* **YOUR ASSIGNMENT**:
Gather every line in the records below that contains the word "memset".

* **MATERIAL SHOWN**:
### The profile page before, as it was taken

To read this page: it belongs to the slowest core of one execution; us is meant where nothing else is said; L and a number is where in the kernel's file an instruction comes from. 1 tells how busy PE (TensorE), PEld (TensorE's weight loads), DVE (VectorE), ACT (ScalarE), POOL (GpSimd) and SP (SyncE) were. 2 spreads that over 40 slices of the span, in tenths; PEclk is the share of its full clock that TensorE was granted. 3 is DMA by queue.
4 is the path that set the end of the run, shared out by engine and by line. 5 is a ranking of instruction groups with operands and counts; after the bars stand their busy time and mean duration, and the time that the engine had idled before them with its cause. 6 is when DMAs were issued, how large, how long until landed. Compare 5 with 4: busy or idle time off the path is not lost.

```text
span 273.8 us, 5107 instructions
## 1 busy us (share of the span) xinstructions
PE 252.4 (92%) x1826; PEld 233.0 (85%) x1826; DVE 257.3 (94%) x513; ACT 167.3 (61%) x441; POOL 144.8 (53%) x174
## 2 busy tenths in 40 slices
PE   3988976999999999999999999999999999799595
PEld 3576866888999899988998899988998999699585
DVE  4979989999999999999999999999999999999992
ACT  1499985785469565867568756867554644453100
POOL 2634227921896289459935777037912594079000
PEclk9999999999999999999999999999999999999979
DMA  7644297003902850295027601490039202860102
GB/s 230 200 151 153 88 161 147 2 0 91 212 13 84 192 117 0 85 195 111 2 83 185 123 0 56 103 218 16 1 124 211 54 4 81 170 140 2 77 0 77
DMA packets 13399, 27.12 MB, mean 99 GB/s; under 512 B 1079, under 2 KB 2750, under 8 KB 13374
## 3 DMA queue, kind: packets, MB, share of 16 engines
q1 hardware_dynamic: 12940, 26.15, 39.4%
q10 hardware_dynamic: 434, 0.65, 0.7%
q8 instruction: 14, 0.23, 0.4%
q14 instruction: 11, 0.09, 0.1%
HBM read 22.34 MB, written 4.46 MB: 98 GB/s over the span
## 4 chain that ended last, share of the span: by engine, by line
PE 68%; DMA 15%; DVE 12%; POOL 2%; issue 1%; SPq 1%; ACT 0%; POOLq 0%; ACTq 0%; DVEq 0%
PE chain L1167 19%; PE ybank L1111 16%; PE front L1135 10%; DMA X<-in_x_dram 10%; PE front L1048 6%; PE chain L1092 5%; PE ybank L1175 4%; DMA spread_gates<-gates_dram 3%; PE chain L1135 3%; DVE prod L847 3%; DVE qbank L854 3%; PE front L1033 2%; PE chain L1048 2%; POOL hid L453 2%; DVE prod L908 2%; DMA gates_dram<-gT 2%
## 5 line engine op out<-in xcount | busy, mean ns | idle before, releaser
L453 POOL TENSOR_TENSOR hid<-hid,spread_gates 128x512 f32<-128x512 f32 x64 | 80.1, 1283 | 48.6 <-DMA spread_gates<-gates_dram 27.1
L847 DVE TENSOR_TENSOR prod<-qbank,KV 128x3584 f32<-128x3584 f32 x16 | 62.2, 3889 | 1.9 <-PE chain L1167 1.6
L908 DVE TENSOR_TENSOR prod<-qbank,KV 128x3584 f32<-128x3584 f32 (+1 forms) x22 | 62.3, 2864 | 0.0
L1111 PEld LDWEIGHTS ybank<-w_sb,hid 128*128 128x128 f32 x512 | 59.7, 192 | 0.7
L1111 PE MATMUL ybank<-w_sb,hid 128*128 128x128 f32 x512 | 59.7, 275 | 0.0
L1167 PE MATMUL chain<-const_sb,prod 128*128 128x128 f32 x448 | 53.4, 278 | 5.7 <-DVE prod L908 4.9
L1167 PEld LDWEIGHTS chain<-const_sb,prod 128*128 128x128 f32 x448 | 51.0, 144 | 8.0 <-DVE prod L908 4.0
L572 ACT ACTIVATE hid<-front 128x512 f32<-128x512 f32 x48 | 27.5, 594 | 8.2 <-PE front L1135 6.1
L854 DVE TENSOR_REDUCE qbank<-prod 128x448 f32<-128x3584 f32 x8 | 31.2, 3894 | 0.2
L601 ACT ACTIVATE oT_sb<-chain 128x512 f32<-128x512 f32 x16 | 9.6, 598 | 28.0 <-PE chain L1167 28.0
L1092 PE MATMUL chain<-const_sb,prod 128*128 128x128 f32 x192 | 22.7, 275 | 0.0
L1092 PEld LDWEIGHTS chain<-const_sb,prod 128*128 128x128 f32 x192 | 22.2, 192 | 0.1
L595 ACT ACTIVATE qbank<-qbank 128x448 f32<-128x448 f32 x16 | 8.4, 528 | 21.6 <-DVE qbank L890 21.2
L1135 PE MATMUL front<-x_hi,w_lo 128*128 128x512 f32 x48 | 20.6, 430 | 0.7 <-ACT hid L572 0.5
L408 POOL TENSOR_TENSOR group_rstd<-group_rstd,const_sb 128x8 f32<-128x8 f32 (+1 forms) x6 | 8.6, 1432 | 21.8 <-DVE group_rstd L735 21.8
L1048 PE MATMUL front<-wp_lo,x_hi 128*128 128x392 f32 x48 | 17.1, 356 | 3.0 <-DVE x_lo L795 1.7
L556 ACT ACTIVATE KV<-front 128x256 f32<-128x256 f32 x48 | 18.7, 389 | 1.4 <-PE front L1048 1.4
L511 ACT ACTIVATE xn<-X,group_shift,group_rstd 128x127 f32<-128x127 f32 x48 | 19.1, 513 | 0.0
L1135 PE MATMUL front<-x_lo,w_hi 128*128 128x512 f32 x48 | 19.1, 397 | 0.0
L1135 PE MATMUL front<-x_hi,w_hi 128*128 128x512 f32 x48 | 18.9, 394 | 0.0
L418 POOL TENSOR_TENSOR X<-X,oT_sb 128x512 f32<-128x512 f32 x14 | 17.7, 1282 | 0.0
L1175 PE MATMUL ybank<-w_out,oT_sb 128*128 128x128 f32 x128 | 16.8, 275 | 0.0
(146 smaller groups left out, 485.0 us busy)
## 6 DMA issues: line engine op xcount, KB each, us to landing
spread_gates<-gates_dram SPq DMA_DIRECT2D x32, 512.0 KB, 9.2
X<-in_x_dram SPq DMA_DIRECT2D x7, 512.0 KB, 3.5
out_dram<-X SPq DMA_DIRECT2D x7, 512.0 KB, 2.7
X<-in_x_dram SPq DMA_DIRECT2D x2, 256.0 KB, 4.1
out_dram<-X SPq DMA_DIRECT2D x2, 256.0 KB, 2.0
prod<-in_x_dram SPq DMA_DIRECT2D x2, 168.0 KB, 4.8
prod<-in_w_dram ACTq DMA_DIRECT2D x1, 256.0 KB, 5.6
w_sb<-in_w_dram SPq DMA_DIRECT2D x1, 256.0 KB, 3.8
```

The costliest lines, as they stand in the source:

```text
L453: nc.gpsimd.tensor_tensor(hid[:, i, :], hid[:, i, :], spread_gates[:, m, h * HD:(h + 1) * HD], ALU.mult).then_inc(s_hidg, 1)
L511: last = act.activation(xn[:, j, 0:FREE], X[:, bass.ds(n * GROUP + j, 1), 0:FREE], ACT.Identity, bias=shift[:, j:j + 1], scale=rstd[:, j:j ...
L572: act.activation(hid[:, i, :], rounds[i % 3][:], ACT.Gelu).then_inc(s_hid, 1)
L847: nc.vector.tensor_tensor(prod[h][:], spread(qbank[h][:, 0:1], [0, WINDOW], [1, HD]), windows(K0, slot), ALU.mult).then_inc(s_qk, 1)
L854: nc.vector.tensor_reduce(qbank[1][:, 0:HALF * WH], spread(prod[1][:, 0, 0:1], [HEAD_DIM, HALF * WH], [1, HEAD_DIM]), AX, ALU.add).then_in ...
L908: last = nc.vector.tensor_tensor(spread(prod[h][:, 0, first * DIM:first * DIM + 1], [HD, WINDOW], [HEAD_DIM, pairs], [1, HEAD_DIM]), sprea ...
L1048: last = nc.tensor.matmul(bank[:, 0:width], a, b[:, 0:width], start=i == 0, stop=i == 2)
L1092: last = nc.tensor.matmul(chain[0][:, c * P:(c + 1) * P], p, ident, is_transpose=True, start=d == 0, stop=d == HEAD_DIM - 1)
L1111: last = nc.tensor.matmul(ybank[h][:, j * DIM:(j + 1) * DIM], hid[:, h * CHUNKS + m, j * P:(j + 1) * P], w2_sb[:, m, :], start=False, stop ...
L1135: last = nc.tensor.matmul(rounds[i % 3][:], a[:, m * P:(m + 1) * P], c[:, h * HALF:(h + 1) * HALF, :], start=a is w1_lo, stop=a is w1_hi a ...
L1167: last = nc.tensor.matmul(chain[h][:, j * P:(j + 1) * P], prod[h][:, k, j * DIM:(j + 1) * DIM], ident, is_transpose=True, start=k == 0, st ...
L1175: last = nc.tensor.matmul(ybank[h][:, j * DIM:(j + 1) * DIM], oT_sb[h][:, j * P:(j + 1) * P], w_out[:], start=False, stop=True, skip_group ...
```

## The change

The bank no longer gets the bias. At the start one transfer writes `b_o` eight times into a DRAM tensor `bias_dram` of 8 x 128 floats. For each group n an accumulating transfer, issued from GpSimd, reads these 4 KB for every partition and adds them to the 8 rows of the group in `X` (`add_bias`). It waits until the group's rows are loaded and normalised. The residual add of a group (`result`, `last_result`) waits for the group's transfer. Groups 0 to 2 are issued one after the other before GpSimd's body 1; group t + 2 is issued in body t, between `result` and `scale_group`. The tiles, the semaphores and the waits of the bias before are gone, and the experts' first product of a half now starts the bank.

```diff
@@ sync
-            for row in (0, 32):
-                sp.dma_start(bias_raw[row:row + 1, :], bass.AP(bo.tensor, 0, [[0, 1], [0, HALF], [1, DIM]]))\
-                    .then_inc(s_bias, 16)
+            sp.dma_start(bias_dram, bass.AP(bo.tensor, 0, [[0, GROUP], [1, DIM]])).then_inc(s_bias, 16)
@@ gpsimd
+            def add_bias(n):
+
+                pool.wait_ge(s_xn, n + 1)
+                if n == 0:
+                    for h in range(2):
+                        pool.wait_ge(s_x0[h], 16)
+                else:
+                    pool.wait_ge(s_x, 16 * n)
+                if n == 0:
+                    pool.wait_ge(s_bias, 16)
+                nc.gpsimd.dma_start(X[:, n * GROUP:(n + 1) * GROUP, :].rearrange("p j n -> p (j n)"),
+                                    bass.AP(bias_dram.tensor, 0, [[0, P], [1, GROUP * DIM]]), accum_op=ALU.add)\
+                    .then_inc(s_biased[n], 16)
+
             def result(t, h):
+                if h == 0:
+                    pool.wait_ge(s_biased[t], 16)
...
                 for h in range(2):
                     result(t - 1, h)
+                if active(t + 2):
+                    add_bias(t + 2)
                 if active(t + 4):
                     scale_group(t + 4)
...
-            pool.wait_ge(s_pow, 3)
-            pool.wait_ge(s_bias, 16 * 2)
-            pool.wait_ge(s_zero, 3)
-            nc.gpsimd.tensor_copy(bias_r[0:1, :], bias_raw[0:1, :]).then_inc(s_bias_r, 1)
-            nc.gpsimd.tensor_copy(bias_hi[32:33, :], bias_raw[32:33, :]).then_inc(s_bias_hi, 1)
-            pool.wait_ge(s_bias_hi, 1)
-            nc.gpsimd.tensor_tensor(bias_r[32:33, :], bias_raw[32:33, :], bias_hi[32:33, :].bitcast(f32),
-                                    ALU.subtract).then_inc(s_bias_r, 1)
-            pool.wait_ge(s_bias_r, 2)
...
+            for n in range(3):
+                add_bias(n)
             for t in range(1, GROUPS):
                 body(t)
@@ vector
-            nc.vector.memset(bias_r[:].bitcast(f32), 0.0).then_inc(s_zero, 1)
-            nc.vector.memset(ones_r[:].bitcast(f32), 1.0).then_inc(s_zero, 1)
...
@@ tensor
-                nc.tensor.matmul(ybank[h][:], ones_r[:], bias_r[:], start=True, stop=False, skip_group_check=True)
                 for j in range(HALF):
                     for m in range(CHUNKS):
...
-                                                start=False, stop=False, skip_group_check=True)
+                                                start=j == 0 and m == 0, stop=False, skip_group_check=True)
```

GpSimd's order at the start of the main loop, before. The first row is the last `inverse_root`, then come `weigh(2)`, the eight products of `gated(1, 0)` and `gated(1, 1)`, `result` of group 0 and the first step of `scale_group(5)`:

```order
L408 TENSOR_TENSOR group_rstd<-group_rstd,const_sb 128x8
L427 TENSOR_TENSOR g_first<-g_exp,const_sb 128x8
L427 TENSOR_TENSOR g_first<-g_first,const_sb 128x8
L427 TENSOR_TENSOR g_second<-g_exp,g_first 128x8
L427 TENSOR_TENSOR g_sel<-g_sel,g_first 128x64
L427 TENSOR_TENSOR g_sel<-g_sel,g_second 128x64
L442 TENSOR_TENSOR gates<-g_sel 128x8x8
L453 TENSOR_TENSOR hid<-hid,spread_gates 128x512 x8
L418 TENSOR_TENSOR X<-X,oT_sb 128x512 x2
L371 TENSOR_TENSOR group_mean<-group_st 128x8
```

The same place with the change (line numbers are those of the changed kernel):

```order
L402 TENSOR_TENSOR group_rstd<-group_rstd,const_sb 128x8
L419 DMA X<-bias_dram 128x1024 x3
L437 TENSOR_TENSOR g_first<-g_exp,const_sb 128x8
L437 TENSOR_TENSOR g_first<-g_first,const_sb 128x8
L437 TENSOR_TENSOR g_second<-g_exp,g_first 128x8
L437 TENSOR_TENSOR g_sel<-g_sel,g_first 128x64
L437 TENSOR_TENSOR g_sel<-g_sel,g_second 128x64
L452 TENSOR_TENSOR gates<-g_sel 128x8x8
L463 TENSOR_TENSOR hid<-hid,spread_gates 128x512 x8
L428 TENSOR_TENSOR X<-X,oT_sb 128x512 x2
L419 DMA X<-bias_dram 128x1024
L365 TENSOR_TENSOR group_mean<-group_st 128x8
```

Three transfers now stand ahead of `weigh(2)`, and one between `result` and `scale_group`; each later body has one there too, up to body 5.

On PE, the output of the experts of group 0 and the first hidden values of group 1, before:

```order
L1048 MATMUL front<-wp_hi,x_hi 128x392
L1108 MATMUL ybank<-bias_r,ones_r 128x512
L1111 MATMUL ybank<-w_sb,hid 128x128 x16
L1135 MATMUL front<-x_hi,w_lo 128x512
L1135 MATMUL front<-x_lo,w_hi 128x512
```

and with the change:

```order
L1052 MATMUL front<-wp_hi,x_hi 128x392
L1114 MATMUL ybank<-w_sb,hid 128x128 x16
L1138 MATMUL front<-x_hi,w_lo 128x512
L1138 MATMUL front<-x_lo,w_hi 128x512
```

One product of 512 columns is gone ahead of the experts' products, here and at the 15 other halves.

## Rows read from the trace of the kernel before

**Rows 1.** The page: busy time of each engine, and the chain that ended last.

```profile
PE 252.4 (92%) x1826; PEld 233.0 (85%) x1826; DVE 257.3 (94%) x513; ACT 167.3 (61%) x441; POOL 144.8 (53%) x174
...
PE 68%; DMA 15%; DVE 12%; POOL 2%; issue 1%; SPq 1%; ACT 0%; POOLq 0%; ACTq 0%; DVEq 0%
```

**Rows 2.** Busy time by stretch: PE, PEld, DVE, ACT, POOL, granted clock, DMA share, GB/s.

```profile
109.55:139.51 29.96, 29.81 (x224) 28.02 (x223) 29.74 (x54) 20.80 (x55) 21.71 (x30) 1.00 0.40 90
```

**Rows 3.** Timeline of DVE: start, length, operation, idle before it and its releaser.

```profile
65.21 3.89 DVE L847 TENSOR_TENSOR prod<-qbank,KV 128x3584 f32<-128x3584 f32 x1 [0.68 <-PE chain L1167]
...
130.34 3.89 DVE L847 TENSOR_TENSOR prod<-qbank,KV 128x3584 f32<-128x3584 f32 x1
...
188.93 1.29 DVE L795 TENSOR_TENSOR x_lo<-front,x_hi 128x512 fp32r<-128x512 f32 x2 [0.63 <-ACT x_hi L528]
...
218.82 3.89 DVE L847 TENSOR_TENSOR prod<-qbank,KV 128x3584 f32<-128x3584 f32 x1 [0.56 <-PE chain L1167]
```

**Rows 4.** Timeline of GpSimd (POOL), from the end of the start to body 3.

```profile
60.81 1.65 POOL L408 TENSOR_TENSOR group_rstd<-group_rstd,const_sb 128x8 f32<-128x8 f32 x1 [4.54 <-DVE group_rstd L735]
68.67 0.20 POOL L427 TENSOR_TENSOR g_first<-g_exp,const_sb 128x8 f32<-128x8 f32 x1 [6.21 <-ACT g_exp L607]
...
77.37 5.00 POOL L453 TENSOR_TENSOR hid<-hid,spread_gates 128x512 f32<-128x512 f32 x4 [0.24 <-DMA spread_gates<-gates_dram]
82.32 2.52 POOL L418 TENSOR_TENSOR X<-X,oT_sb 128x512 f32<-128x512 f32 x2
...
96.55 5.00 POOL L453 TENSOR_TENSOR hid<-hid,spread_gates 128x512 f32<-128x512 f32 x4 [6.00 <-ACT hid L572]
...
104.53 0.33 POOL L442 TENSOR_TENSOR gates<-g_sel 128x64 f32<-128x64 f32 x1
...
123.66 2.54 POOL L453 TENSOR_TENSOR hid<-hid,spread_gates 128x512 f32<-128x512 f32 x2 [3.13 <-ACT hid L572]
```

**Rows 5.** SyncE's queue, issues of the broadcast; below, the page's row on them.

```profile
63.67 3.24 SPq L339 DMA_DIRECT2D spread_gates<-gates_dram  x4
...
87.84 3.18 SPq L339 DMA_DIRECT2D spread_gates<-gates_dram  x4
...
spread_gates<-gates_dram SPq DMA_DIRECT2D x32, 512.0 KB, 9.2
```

* **SOLUTION FOR THIS TASK**:
-            nc.vector.memset(bias_r[:].bitcast(f32), 0.0).then_inc(s_zero, 1)
-            nc.vector.memset(ones_r[:].bitcast(f32), 1.0).then_inc(s_zero, 1)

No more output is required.